Recently decoded portions of a diary and notebook kept by Confederate Lt. James M. Malbone, show that the officer was inclined to record gossip along with his officials duties. Most of his diary, which includes entries for 1863 and 1864, are about official business, like casualties and expenditures. However his self-created code placed throughout the book includes information about the illicit activities of fellow soldiers.
The AP reports that,
Sprinkled amid entries on camp recipes and casualties are encrypted passages in which Malbone dishes on such juicy topics as a fellow soldier who got caught in bed with another man’s wife.

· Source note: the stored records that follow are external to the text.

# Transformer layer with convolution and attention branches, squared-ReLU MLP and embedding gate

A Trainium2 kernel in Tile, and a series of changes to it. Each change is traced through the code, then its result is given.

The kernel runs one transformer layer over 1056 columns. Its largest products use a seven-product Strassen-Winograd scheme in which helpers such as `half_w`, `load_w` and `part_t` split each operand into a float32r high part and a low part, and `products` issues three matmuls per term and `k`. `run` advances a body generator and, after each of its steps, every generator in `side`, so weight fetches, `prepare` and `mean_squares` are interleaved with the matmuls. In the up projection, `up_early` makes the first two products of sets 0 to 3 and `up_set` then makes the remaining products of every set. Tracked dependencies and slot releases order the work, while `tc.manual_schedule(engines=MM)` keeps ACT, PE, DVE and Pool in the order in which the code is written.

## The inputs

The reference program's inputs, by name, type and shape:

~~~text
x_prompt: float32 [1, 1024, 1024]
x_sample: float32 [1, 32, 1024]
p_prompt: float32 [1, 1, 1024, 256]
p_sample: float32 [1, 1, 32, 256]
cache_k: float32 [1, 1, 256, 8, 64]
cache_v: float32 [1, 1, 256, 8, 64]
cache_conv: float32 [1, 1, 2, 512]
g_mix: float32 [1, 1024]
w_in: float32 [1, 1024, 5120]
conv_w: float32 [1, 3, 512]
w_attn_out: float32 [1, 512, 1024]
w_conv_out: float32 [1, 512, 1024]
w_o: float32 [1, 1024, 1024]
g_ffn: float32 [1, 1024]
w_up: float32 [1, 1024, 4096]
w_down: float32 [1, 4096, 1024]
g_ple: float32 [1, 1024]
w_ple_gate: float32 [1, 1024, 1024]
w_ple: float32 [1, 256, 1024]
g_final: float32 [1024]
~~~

You can read a transcript of the diary and view his homemade code by visiting the New York State Military Museum website where they have pdf copies of the diary and the transcription of the entries. They also provide this link to a photograph of Malbone.
Malbone was wounded in battle and the diary appears to be written after he was assigned a ‘desk job.’
Besides the gossip that the news article refer to the diary has quite a bit of interesting information in it. The entries include comments about guerrillas fighting the CSA, some of the casualties of war (including a boy who everyone thought was out of harm’s way, but was struck by a stray bullet and killed), and even a fairly long description of a group of inhabitants on ‘blue ridge,’ that Malbone does not describe in a very flattering manner (Oct. 19-20, 1863 entry).
Although the diary is 325-pages long, since it is a transcription, each page is relatively short, and since it has been saved as a pdf, it can be downloaded to your machine and read at your leisure.